Data entries
++++++++

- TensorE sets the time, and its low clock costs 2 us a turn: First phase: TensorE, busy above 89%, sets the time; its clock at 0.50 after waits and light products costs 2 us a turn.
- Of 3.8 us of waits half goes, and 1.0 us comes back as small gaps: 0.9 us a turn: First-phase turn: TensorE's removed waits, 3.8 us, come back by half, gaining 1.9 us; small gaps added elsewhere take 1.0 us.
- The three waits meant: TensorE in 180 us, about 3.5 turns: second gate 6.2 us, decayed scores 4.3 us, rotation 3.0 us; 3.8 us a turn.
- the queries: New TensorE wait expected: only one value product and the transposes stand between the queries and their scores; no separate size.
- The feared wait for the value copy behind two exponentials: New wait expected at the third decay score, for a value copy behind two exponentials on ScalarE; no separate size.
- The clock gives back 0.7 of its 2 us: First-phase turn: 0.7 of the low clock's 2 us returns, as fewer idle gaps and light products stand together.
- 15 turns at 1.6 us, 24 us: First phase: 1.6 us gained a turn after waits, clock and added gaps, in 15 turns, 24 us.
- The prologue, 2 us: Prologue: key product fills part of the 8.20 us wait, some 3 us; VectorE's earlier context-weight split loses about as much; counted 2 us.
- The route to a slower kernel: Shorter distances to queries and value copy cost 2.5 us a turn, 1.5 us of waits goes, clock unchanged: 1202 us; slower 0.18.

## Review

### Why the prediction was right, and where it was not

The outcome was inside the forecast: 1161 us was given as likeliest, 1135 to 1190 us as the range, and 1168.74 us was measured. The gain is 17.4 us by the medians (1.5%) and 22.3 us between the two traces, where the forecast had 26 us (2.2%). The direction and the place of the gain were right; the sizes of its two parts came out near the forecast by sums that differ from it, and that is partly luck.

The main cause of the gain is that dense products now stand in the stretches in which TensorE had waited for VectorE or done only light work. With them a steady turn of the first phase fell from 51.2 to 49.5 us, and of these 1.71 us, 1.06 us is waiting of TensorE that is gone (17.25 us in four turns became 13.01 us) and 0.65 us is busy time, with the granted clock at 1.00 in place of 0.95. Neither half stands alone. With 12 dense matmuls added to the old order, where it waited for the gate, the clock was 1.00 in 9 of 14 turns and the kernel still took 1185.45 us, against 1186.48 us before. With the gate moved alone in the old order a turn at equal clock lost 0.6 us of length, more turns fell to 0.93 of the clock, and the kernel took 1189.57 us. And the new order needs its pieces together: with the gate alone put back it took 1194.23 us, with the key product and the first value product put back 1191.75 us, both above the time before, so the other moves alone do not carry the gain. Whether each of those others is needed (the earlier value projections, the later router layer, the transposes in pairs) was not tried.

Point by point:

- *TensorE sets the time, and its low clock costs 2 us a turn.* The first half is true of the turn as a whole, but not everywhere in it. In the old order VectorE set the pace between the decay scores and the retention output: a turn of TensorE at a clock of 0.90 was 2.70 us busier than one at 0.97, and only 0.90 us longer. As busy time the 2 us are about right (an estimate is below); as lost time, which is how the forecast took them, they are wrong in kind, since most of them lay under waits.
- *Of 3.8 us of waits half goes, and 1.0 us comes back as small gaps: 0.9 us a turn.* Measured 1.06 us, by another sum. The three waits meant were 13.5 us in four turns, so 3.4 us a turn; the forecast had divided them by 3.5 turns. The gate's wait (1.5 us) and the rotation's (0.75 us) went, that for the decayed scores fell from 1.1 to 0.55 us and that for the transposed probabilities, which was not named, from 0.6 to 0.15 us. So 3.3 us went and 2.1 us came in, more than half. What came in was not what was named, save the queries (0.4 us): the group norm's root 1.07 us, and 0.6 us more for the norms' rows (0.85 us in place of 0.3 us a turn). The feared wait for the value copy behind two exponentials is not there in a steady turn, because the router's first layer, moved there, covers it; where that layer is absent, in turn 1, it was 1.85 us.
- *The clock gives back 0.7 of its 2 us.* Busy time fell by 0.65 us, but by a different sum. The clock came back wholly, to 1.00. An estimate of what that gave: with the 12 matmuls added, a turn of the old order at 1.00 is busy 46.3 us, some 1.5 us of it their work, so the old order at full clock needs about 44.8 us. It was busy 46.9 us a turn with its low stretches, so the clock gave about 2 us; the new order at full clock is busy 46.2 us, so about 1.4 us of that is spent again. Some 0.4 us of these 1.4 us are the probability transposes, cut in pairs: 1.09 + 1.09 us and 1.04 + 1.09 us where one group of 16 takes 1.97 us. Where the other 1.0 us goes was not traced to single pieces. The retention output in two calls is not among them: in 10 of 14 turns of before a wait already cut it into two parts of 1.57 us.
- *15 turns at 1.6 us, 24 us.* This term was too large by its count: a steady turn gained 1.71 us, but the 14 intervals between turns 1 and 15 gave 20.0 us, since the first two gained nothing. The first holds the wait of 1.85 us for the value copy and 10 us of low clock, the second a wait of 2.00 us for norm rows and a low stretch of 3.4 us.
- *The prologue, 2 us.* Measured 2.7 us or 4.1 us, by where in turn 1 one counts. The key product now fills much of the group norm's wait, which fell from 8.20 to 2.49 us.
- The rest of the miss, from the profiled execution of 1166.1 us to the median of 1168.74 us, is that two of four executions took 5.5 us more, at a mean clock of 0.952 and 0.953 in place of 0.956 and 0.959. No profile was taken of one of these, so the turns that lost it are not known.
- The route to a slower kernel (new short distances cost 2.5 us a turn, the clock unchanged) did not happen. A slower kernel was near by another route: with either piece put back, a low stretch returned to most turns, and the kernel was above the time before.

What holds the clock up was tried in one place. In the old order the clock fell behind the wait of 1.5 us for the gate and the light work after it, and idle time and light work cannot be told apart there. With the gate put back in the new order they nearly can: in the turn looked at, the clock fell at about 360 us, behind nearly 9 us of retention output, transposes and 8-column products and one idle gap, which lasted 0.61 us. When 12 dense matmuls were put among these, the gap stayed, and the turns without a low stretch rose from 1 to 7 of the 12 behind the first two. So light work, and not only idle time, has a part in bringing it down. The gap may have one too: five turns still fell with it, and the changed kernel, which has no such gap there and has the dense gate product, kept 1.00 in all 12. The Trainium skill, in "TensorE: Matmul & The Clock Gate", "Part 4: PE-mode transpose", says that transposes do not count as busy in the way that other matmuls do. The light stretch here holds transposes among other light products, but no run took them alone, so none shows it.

++++++++

_Task item_: Lines in the records above that carry the word "exponentials" are to be located and copied.

_Answer box_:
- The feared wait for the value copy behind two exponentials: New wait expected at the third decay score, for a value copy behind two exponentials on ScalarE; no separate size.
- *Of 3.8 us of waits half goes, and 1.0 us comes back as small gaps: 0.9 us a turn.* Measured 1.06 us, by another sum. The three waits meant were 13.5 us in four turns, so 3.4 us a turn; the forecast had divided them by 3.5 turns. The gate's wait (1.5 us) and the rotation's (0.75 us) went, that for the decayed scores fell from 1.1 to 0.55 us and that for the transposed probabilities, which was not named, from 0.6 to 0.15 us. So 3.3 us went and 2.1 us came in, more than half. What came in was not what was named, save the queries (0.4 us): the group norm's root 1.07 us, and 0.6 us more for the norms' rows (0.85 us in place of 0.3 us a turn). The feared wait for the value copy behind two exponentials is not there in a steady turn, because the router's first layer, moved there, covers it; where that layer is absent, in turn 1, it was 1.85 us.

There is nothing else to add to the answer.